Simak Bagaimana Cara Menjalani Filosofi Stoisisme

How To Be a Stoic

Perjalanan hidup menuju kebahagiaan dimulai dari memusatkan perhatian pada hal yang bisa kita kontrol dan membiarkan alam semesta menentukan hasilnya. Melalui cara ini, kamu akan melihat dunia dengan perspektif yang berbeda.
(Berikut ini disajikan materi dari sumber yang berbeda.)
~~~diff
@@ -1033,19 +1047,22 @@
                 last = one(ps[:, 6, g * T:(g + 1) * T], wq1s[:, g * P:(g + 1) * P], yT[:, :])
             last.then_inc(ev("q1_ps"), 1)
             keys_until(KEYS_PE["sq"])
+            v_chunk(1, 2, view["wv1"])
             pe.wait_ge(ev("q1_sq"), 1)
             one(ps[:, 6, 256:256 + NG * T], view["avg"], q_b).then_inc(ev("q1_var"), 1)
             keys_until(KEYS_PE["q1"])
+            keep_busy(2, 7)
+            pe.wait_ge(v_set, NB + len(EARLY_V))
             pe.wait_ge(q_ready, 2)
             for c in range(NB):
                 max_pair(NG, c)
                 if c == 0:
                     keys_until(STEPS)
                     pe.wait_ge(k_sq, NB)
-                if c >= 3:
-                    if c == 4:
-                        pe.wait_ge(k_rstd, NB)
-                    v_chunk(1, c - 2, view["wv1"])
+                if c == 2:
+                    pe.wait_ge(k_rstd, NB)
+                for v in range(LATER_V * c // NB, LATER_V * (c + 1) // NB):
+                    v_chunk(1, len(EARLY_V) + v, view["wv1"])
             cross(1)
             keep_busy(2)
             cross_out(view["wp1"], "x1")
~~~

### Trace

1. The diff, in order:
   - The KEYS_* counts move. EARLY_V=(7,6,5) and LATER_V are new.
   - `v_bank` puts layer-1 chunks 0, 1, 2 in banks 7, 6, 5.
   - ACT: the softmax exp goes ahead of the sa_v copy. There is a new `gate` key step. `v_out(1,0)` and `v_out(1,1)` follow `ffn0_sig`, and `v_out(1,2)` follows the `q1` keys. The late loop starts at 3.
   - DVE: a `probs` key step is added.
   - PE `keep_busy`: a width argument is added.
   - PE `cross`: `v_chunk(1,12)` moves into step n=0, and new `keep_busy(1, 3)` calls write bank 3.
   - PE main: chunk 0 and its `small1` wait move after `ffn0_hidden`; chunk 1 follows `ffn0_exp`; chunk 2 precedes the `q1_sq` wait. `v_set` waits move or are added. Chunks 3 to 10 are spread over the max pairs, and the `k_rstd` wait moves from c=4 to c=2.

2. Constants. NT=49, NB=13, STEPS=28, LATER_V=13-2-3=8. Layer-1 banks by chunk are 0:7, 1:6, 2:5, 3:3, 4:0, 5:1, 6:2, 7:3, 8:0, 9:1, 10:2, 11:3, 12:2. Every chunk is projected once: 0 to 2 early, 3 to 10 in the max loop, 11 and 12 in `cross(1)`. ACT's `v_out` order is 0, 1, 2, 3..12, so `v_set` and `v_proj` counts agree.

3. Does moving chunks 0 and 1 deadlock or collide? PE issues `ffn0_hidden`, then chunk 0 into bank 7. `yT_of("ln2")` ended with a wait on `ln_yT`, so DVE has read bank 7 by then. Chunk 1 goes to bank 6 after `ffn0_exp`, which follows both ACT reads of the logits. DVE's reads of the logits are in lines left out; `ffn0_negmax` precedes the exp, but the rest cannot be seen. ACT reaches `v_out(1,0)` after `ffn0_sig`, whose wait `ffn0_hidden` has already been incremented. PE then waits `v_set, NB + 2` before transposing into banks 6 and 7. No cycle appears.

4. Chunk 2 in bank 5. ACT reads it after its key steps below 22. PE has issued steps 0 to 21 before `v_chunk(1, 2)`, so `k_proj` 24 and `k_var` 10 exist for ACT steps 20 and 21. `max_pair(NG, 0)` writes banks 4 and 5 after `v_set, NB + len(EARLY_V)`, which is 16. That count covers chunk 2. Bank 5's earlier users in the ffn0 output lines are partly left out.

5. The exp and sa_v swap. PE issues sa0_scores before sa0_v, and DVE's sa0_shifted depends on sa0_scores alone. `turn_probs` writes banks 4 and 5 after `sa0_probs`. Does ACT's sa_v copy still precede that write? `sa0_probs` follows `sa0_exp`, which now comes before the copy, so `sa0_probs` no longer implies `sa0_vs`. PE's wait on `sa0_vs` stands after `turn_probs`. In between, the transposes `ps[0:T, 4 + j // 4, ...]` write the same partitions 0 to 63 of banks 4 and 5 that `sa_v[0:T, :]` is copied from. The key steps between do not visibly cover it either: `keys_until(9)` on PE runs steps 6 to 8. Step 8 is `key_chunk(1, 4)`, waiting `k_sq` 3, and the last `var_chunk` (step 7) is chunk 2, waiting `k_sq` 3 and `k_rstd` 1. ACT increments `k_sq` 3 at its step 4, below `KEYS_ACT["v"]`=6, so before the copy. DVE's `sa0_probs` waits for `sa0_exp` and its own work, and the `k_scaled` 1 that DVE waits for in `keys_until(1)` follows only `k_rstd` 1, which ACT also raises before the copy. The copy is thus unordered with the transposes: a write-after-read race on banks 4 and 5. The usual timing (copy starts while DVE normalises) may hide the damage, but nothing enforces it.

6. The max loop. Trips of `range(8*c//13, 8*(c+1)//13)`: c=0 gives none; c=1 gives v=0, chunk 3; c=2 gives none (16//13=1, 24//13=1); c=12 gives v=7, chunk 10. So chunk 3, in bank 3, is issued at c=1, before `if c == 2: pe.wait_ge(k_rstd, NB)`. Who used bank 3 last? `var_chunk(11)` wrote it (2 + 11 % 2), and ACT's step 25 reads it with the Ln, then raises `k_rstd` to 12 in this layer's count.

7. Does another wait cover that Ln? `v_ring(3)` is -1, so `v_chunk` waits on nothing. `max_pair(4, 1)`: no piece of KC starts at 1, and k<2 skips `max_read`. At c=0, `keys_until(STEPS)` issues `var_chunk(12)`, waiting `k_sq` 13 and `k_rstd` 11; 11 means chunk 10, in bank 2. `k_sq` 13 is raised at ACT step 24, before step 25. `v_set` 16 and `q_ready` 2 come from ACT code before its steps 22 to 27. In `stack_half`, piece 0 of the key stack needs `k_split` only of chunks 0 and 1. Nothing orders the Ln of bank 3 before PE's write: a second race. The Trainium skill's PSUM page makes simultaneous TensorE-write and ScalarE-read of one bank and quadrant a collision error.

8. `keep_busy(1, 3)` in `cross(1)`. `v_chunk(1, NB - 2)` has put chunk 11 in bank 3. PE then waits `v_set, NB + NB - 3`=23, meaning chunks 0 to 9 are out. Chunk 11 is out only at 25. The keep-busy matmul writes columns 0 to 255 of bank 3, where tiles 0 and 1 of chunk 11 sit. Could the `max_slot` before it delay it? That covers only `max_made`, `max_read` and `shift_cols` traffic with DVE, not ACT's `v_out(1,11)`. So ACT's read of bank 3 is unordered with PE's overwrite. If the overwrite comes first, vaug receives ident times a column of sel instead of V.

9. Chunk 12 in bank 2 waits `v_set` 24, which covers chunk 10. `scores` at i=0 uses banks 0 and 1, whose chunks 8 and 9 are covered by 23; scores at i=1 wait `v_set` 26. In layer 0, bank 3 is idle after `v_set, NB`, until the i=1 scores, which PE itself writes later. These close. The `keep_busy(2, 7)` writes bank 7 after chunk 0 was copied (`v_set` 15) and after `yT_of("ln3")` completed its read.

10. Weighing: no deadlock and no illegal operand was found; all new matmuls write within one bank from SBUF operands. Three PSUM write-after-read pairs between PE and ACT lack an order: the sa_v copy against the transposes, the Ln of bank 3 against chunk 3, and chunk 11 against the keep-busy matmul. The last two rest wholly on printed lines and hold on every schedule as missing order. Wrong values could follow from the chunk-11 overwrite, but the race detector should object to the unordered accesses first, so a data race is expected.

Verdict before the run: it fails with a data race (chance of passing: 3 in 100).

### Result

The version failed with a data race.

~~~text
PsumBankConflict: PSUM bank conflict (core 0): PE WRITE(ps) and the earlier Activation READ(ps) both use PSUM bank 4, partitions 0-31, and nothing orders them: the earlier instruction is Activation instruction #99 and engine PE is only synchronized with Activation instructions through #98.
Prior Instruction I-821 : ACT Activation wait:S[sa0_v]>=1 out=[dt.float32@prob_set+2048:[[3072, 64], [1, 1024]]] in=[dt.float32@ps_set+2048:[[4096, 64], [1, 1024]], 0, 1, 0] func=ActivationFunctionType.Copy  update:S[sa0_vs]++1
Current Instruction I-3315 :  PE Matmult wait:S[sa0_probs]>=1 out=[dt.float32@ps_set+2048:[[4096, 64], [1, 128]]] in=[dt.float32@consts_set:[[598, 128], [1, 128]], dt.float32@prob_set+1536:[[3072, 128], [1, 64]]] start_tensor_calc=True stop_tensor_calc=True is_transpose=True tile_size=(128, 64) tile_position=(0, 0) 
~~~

Kali ini saya akan membahas buku How to be a Stoic karya Massimo Pigliucci. Buku ini membahas soal filosofi kuno dari Yunani yang secara fundamental masih relevan dengan kehidupan masa kini. Mungkin kita sering bertanya, bagaimana cara untuk hidup lebih baik? Bagaimana kita memperlakukan orang lain, berhubungan dengan teman, tetangga, dan sebagainya? Bagaimana kita bisa menghadapi kematian? Ini merupakan pertanyaan yang cukup dalam dan berbicara soal eksistensi manusia dan hubungannya dengan sesama. Ajaran Stoik terkenal karena sangat relatable untuk dipraktekkan dan dipahami sebagai sebuah misi untuk pencarian hidup yang bahagia dan bermakna. Untuk bisa merasakan manfaatnya, tidak ada cara lain selain mempraktekkannya secara langsung.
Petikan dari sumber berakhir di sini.